## Source records:

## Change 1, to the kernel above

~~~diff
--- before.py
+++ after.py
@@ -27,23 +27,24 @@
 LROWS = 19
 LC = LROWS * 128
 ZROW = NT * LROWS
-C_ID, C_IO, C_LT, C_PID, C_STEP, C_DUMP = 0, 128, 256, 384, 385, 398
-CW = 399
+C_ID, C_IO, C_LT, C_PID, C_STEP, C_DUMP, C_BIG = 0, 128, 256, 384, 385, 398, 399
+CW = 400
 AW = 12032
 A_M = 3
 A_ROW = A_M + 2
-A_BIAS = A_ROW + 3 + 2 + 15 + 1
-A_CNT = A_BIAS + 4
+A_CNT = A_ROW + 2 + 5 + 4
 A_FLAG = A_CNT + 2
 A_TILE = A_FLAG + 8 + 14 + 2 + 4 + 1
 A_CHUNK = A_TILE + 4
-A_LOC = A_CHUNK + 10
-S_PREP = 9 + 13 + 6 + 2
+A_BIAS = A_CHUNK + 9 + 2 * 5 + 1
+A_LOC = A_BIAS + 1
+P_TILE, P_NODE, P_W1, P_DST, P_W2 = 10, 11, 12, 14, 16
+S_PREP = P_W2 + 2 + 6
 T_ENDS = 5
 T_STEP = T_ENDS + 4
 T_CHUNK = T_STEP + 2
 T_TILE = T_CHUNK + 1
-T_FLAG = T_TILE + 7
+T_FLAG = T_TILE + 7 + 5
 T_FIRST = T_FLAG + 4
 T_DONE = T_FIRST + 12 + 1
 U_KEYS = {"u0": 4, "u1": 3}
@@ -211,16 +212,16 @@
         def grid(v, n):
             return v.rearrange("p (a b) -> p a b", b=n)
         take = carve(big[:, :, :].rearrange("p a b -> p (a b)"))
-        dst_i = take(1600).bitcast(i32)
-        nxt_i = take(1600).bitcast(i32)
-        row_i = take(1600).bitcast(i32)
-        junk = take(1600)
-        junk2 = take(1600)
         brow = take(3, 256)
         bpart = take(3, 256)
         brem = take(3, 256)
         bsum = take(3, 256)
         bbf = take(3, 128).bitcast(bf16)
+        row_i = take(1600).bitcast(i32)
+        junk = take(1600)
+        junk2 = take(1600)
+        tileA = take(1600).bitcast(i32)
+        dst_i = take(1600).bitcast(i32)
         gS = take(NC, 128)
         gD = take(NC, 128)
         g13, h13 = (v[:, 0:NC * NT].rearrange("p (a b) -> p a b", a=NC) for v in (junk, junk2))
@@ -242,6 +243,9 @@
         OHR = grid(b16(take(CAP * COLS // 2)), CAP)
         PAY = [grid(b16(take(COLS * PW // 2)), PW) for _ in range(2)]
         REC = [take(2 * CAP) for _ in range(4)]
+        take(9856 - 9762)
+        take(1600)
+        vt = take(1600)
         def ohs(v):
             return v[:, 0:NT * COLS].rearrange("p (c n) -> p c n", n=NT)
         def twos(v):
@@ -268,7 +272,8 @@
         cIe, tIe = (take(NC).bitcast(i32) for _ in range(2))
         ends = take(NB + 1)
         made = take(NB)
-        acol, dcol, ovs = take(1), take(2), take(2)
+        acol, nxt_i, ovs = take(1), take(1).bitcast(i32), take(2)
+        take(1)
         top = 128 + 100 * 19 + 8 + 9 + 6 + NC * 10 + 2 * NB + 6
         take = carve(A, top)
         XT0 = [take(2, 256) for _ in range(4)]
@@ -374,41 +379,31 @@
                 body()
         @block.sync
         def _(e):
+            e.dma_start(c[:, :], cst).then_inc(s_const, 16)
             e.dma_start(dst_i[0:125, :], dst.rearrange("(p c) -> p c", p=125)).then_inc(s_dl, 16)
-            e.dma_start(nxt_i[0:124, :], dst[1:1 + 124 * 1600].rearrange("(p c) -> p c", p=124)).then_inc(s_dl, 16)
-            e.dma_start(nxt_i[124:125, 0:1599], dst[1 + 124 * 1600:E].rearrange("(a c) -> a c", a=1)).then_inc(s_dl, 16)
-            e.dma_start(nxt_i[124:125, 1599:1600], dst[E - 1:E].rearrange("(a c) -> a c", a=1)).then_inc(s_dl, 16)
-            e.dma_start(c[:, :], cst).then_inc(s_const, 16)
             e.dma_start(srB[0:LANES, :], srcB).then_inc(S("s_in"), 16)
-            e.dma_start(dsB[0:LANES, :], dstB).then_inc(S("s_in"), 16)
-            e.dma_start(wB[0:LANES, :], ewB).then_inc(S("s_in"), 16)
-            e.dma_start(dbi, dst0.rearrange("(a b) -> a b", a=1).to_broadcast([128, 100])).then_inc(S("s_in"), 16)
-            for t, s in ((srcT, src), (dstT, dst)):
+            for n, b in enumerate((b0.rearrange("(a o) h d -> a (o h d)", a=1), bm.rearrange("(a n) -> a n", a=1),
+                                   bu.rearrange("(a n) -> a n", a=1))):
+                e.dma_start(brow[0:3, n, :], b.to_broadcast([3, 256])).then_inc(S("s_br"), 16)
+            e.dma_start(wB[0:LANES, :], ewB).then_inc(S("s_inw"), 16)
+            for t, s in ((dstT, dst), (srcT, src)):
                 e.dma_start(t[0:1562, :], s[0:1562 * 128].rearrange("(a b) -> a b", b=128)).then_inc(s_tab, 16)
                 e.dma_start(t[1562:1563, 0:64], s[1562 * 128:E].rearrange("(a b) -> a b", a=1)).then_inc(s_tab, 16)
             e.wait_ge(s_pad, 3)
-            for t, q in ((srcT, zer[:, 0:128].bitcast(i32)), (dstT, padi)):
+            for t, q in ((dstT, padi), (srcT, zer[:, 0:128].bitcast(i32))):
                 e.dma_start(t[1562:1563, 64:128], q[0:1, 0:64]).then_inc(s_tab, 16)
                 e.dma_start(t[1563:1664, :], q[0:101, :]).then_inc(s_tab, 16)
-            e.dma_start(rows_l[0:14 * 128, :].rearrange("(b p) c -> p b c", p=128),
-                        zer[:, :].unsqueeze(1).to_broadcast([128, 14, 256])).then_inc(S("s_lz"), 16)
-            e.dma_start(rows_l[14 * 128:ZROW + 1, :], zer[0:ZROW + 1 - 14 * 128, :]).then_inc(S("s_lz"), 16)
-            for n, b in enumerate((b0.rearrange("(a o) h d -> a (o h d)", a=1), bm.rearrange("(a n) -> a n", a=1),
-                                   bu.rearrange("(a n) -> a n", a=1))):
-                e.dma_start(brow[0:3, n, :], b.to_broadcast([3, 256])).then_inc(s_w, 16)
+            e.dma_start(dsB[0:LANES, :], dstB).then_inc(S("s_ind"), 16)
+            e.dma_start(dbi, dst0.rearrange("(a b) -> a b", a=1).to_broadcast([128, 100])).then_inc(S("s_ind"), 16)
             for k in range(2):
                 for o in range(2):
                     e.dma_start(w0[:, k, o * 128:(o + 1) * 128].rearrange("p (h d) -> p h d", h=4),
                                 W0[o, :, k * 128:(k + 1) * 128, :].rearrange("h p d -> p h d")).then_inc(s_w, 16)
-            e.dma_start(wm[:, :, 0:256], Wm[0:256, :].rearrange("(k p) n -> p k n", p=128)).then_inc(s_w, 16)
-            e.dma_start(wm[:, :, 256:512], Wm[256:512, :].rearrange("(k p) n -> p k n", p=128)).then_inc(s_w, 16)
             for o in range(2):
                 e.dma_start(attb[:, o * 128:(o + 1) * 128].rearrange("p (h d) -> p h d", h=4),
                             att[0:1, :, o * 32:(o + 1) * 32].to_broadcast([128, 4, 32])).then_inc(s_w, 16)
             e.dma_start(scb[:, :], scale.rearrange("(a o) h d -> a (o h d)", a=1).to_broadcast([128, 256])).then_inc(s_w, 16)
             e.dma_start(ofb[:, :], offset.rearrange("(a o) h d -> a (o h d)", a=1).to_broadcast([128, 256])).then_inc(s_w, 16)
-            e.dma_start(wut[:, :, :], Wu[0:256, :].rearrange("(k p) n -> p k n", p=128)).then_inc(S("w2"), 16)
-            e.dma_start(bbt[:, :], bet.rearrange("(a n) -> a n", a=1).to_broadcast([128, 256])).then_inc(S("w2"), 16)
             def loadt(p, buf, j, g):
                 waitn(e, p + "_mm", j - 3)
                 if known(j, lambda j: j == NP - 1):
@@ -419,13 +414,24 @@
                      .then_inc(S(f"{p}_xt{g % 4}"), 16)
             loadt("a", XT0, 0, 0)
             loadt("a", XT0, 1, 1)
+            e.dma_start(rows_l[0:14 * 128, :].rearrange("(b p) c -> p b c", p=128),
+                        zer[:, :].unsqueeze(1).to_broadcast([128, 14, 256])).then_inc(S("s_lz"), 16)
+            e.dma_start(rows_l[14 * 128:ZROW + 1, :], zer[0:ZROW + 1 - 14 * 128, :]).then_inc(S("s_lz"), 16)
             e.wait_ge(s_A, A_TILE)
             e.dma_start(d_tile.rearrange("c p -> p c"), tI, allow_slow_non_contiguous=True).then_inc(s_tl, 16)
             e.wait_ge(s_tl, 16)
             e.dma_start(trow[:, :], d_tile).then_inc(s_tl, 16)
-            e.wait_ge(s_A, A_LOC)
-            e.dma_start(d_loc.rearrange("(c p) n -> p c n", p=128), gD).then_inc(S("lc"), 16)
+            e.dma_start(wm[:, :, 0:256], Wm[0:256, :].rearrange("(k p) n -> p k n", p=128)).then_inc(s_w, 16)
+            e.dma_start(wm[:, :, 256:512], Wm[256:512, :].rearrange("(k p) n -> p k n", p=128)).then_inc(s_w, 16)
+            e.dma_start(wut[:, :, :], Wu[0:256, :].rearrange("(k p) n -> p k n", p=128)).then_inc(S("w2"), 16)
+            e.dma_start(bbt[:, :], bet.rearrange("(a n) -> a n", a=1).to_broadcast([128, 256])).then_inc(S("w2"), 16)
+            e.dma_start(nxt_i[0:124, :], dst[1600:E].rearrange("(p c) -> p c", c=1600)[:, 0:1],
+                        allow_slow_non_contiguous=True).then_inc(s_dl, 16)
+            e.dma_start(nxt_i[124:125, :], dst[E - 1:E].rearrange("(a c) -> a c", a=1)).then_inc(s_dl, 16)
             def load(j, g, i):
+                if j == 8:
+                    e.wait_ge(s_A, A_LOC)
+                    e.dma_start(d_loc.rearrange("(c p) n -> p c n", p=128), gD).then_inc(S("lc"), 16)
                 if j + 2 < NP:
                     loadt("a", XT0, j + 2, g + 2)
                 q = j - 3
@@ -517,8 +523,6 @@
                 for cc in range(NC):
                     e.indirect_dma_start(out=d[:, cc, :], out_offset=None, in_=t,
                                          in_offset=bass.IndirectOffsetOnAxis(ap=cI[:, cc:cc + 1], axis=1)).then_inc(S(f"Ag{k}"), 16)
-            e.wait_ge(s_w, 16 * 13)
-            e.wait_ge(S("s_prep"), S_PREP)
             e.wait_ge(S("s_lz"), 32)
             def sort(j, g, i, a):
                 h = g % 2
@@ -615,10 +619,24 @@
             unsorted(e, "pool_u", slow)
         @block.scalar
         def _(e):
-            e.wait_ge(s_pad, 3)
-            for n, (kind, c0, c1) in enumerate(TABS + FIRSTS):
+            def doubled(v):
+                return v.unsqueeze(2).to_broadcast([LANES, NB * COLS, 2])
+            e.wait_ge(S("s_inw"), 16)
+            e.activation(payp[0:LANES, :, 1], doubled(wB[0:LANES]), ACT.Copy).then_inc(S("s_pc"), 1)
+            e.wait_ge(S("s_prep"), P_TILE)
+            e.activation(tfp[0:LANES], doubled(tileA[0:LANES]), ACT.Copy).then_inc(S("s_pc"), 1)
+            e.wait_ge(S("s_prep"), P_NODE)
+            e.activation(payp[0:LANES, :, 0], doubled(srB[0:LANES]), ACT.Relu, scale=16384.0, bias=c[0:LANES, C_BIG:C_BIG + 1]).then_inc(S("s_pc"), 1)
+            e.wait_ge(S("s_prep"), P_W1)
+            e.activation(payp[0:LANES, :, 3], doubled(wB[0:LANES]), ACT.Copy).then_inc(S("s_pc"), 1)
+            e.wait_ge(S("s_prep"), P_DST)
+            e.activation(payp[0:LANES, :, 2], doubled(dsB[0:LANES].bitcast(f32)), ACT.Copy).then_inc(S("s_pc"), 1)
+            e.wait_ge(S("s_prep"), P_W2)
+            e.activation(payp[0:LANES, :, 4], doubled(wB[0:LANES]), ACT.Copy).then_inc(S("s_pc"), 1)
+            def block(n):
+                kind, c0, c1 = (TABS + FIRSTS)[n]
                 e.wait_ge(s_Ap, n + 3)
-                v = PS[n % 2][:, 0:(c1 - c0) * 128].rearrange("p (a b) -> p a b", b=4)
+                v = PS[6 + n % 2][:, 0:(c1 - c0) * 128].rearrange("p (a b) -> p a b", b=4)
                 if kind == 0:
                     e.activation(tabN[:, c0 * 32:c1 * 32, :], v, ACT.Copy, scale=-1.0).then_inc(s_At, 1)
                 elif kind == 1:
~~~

## ABOUT THIS TASK:
For each line of the entries that contains the word "padi", make a copy.

## SOLUTION FOR THIS TASK:
-            for t, q in ((srcT, zer[:, 0:128].bitcast(i32)), (dstT, padi)):
+            for t, q in ((dstT, padi), (srcT, zer[:, 0:128].bitcast(i32))):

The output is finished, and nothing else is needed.